Monday 7 December 2015

THE STAND NEWCASTLE- FRIDAY 4TH DECEMBER


Before
There are two acts in this section. I am the second act and the first act has done very well. I feel a flicker of apprehension. I really do wonder if I will be able to top that. I try to keep my mind blank before I go on. I just think about how I will walk on stage. I have scrawled the word “face” on my hand in biro. It is to remind myself to do something or not to do something with my face. 

During 
I walk on stage and the mere act of walking gets people laughing. I wish I can remember what it is that I am doing right? I pause looking at them, this just gets more laughter. It feels the perfect comedic moment unsullied by jokes. Any talking or material will just ruin the whole thing. Perhaps I should do this for twenty minutes? I think they are laughing at what they image I will say. And I don’t think anything I will actually say can ever be funnier than what they imagine I will say. It is going really well but I am already in a quandary. How do I start my act? I don’t think I have ever had this sensation on stage before. I am hemmed in by expectation. I have set up some character that is unfulfillable. I know I have to do some transition before I can start the material or it will jar. I soften the persona. I do something with my face, not sure what it is exactly, but it indicates to them a change in gear. It works. The material lands really well and the gig is already at maximum output. I can’t see how it is possible for it to go better from here? This is not an ideal situation because there is no room to build. At best it can only flatline from here on…or dip. 
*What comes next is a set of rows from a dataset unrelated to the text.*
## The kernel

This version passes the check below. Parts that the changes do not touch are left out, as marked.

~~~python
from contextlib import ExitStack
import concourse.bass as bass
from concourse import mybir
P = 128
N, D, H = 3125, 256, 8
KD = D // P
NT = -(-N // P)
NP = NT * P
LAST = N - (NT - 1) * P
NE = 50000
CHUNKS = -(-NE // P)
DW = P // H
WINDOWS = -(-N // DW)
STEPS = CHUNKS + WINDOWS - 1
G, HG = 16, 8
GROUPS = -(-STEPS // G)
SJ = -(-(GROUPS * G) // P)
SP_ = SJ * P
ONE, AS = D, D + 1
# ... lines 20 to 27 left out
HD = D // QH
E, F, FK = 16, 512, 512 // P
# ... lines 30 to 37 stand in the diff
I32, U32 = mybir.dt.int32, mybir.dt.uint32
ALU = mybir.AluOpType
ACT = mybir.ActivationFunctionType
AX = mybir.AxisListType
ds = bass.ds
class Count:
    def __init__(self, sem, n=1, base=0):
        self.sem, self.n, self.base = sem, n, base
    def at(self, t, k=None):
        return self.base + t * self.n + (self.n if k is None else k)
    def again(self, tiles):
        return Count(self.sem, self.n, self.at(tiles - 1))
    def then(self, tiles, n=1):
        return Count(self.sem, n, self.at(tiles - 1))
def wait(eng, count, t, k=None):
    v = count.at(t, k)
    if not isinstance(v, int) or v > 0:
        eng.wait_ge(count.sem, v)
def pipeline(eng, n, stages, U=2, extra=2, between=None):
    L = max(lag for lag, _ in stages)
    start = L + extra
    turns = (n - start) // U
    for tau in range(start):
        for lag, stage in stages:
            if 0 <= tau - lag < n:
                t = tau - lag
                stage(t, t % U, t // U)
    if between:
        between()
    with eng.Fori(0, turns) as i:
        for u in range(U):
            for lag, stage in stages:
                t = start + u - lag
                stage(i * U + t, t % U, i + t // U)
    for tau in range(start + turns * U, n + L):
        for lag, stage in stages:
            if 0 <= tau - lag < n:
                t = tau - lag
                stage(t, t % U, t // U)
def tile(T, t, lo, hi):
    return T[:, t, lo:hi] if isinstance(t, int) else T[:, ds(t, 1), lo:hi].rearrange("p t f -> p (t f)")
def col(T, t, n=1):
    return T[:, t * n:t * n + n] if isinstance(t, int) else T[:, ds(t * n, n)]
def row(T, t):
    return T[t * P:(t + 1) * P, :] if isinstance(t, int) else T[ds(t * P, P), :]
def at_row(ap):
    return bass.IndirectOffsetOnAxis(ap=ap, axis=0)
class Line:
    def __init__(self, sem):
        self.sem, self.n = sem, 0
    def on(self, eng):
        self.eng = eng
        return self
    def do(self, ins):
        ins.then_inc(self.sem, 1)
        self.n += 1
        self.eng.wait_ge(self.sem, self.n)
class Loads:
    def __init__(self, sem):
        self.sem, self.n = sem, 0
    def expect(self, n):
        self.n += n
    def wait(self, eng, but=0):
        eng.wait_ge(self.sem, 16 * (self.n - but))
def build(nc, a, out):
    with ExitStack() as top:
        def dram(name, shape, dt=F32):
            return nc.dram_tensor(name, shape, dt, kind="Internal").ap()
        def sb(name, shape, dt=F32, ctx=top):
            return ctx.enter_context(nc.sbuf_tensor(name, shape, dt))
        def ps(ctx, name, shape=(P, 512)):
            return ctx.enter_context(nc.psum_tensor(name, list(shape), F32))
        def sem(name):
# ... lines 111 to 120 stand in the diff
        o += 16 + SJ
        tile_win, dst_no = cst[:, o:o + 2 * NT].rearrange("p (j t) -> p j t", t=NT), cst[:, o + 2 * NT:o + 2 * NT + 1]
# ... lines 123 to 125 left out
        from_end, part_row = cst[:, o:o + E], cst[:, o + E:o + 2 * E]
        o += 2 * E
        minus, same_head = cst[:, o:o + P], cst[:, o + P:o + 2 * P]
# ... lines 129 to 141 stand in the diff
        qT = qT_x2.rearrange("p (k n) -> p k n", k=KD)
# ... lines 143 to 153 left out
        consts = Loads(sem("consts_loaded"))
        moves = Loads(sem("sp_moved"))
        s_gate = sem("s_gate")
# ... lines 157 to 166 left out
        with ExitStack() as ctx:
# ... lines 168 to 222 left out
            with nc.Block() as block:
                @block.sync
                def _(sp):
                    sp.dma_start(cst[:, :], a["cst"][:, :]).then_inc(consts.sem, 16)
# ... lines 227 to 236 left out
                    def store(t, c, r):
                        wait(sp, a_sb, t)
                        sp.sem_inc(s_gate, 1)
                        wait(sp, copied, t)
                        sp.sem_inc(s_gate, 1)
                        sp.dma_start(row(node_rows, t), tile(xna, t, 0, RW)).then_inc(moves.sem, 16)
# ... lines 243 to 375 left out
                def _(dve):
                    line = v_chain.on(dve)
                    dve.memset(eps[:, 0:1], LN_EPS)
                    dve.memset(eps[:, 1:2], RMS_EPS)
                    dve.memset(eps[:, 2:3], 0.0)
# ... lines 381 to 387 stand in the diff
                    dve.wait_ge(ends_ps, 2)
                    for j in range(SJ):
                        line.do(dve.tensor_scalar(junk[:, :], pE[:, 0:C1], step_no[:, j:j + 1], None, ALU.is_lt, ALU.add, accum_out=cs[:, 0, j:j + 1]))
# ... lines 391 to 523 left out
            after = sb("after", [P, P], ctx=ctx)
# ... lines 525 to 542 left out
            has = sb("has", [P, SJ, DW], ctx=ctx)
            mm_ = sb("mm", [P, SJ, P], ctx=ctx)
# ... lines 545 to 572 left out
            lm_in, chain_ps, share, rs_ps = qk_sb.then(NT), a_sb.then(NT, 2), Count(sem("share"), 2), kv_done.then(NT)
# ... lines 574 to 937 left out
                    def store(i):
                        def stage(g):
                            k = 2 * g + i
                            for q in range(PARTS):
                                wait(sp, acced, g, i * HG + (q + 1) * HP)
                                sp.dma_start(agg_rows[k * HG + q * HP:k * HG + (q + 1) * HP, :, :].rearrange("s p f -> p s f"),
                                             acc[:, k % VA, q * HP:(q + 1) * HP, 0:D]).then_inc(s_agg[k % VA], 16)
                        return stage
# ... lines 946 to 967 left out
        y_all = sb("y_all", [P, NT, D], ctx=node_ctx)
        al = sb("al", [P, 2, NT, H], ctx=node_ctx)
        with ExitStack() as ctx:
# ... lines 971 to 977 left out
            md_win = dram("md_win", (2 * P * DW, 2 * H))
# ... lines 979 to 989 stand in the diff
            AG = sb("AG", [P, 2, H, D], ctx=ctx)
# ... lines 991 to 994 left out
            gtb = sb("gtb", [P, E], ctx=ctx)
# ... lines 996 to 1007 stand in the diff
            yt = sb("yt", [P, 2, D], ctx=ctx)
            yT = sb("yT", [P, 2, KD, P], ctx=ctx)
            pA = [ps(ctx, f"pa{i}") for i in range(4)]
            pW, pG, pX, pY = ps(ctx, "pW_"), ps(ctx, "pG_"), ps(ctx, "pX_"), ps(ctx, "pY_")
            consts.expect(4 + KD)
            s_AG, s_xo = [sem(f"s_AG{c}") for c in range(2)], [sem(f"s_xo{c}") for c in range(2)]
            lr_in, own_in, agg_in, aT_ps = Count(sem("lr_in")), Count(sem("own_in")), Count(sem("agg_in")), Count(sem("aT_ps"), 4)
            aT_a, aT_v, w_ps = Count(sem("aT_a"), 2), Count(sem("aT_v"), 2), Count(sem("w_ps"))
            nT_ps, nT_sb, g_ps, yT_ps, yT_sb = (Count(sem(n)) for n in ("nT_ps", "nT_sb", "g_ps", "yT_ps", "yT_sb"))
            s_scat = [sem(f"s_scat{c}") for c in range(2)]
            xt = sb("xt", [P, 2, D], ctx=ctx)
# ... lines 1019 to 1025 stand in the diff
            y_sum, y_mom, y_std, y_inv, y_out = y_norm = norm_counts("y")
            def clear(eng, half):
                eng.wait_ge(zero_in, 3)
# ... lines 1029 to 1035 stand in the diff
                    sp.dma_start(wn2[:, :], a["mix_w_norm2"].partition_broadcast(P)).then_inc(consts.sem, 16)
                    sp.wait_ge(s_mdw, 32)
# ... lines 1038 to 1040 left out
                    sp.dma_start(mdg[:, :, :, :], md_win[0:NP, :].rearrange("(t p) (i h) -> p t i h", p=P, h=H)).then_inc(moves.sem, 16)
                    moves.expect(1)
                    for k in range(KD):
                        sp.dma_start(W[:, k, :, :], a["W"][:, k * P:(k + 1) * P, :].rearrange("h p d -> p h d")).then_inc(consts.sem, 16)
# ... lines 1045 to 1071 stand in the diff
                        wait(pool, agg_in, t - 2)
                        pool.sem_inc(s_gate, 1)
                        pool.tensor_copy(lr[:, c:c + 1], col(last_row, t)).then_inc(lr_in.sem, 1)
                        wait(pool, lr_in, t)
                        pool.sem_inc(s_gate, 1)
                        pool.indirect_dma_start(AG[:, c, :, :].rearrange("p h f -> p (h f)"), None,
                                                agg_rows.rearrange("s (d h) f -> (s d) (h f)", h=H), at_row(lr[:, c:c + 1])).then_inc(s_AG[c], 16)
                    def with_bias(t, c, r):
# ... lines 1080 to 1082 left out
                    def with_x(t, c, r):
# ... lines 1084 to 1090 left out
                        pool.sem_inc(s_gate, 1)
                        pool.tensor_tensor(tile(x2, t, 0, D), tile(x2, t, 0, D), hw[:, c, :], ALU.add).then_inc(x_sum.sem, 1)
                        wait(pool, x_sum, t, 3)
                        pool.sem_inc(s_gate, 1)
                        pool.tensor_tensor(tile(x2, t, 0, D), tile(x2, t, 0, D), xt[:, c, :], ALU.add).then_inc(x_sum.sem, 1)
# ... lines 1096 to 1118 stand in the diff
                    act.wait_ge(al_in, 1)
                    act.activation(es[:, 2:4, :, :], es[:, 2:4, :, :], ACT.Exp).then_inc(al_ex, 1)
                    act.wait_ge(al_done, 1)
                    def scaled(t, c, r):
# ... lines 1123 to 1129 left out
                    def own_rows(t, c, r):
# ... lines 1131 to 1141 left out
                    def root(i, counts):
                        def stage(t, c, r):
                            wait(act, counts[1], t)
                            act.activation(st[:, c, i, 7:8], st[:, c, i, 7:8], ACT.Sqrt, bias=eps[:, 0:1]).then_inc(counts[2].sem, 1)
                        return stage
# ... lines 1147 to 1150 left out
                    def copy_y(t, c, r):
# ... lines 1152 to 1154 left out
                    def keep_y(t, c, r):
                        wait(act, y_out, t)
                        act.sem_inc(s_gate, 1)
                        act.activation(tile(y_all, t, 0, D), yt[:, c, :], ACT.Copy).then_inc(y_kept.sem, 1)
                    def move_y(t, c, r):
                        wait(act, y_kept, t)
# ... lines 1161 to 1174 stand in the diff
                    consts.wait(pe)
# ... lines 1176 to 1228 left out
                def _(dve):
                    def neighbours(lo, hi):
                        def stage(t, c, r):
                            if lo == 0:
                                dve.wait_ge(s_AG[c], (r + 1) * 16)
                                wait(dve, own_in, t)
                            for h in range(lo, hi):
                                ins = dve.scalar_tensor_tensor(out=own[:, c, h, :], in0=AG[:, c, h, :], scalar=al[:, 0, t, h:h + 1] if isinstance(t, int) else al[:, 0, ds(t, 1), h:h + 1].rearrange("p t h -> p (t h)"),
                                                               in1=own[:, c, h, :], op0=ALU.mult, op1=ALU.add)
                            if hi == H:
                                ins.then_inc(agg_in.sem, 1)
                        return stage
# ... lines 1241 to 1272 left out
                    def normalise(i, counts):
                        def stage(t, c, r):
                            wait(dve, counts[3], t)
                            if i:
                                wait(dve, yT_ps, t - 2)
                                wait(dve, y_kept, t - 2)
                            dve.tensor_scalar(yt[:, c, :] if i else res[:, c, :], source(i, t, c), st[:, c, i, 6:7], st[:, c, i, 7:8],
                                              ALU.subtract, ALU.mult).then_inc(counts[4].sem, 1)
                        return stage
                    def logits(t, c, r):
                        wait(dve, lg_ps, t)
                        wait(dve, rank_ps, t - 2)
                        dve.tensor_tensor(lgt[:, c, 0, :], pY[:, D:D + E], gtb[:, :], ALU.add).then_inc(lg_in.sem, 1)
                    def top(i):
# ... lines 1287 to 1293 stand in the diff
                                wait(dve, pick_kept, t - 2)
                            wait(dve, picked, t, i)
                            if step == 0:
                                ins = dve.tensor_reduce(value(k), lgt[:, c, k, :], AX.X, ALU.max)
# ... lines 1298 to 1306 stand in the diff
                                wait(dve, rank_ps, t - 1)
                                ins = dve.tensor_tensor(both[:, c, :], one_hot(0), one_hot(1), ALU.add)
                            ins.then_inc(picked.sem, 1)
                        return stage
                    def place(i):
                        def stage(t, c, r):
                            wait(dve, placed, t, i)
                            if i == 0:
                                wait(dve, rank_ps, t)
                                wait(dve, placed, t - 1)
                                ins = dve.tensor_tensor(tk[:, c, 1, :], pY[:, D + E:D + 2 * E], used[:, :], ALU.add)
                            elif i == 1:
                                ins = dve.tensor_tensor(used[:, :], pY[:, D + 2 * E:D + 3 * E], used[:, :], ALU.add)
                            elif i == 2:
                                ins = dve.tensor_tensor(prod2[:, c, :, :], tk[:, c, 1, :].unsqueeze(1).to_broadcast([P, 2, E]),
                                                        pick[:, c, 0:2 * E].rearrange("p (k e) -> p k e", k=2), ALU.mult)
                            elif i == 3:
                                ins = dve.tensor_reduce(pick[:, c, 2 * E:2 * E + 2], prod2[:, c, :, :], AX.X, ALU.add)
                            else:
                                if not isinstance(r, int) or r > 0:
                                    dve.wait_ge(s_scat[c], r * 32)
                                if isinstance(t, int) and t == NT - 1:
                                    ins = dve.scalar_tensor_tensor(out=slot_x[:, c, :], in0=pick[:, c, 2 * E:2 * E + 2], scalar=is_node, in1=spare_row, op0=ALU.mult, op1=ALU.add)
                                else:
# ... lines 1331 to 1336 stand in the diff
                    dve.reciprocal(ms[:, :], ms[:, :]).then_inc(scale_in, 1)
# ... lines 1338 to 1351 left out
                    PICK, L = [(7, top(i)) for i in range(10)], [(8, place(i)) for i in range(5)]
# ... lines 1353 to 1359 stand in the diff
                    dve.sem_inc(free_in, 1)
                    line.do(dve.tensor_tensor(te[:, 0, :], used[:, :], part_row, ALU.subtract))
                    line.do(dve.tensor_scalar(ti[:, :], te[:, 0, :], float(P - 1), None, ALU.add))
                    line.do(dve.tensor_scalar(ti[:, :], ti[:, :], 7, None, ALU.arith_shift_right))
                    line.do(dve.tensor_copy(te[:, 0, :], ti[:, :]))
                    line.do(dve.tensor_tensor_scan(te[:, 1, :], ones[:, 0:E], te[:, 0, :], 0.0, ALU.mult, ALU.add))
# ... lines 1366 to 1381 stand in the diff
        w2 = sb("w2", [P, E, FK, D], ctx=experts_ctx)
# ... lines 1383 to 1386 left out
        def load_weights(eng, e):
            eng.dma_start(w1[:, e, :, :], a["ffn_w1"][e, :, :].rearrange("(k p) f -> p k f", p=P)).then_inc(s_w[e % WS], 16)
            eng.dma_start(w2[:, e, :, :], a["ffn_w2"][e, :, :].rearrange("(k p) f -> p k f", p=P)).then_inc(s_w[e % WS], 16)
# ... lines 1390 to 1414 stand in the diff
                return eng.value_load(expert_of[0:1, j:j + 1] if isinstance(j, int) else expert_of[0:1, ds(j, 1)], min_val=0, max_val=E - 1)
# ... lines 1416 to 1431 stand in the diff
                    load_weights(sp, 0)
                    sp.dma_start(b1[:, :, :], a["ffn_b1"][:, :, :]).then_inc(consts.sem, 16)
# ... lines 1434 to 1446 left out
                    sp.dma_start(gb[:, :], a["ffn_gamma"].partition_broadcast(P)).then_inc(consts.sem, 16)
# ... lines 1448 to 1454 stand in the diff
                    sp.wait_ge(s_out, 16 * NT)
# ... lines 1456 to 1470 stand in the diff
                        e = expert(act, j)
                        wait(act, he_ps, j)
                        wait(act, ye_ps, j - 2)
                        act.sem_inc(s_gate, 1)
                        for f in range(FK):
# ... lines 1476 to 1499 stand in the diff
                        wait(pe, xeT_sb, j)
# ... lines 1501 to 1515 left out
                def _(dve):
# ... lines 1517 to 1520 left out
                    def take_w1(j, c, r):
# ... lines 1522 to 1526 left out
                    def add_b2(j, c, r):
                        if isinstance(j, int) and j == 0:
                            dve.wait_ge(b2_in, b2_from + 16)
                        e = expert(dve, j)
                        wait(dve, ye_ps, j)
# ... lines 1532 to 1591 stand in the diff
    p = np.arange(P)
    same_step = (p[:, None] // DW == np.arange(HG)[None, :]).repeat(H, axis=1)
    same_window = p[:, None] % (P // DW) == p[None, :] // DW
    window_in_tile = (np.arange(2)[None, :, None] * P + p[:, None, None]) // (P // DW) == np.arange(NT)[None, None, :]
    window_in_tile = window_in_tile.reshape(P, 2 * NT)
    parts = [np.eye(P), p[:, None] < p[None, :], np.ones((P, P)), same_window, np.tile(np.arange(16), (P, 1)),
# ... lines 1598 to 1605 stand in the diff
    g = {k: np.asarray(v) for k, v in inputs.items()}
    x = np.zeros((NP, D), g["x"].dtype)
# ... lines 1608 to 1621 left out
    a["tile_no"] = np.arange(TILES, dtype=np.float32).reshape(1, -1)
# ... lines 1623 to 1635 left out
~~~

I think the trick is to convince yourself it is never going as well as it actually is. That way I try harder. Fight for every bit of material, reach for every punchline, avoid cruising. It is human nature to ease off when it is going well and I have to over ride all of that instinct to conserve resources. That is how I can stop complacency creeping in. But it is impossible to not acknowledge it is going really well and I can feel myself taking my foot off the gas a bit. I am telling myself not to do it but it is happening. My inner animal is saying “what are you doing? This is going well enough, take it easy.” I am up against the limits of my will power. I am trying to over ride my sensory input, ego etc.  I wish I was a Kung-Fu expert. Then I could master myself.  The audience are such big laughters that it is also effecting my rhythm. I have to wait a bit to drop the next bit in and this expose the facade of it all. I am trying to give the illusion that this is all a musing but now it is revealed as a serious of set up and punchlines. 

The first ten minutes are at full tilt. Maximum energy. There is little room to go anywhere further. I have mined this approach for all it is worth. I could continue in this vein like a bloated lottery winner  coasting towards death. It is going too well and I am in danger of becoming unplugged from the gig and phoning it in while my mind thinks about something else. Christmas presents?  Charlie Brown and Snoopy? I have to make things more difficult for myself, take a gamble, put myself on the line. I switch into a newer bit of material about God being autistic. I am less familiar with this routine  material than my older stuff. This is a good call. I am less comfortable about it and I am taking a risk. It is forcing me to think each step through. The quality of the laughter seems to change as if it is more engaged with what I am saying whereas the earlier stuff felt more pavlovian response. To be honest it is not that much of a risk at all but it is all relative, compared to the start it is more off piste. 

I am now around the fifteen minute mark, I have to think about wrapping things up. I have a number of options to choose from. I decide to talk about “Having sex for the first time” I have done this routine many times and sometimes I use it to close but tonight it’s choice proves to be an error. It is usually a universal and accessible piece so I don’t know why they don’t go for this as much? There has been a lot of material about sex tonight. Indeed my routine has been sex heavy. Possibly the audience feel it is going over old ground? Maybe it doesn’t sit well with my other choice of material? Perhaps I mismanage the link into? Possibly it is some unrelated performance issue or maybe the audience are tiring now? This section has been going on for fifty minutes now. 
Whatever is the gig noticeably sags at this point. Noticeably to me. I don’t know that the audience notice at all? I am hyper-sensitive to these things. I am forced to switch tactically to something else to end on. It picks up the pace but perhaps I am now dining out on past glories. It works but gives the set an odd, deformed shape. The audience response is generous at the end but I feel strangely depressed. 

After 
I would be interested to know what a harsh audience would have made of this.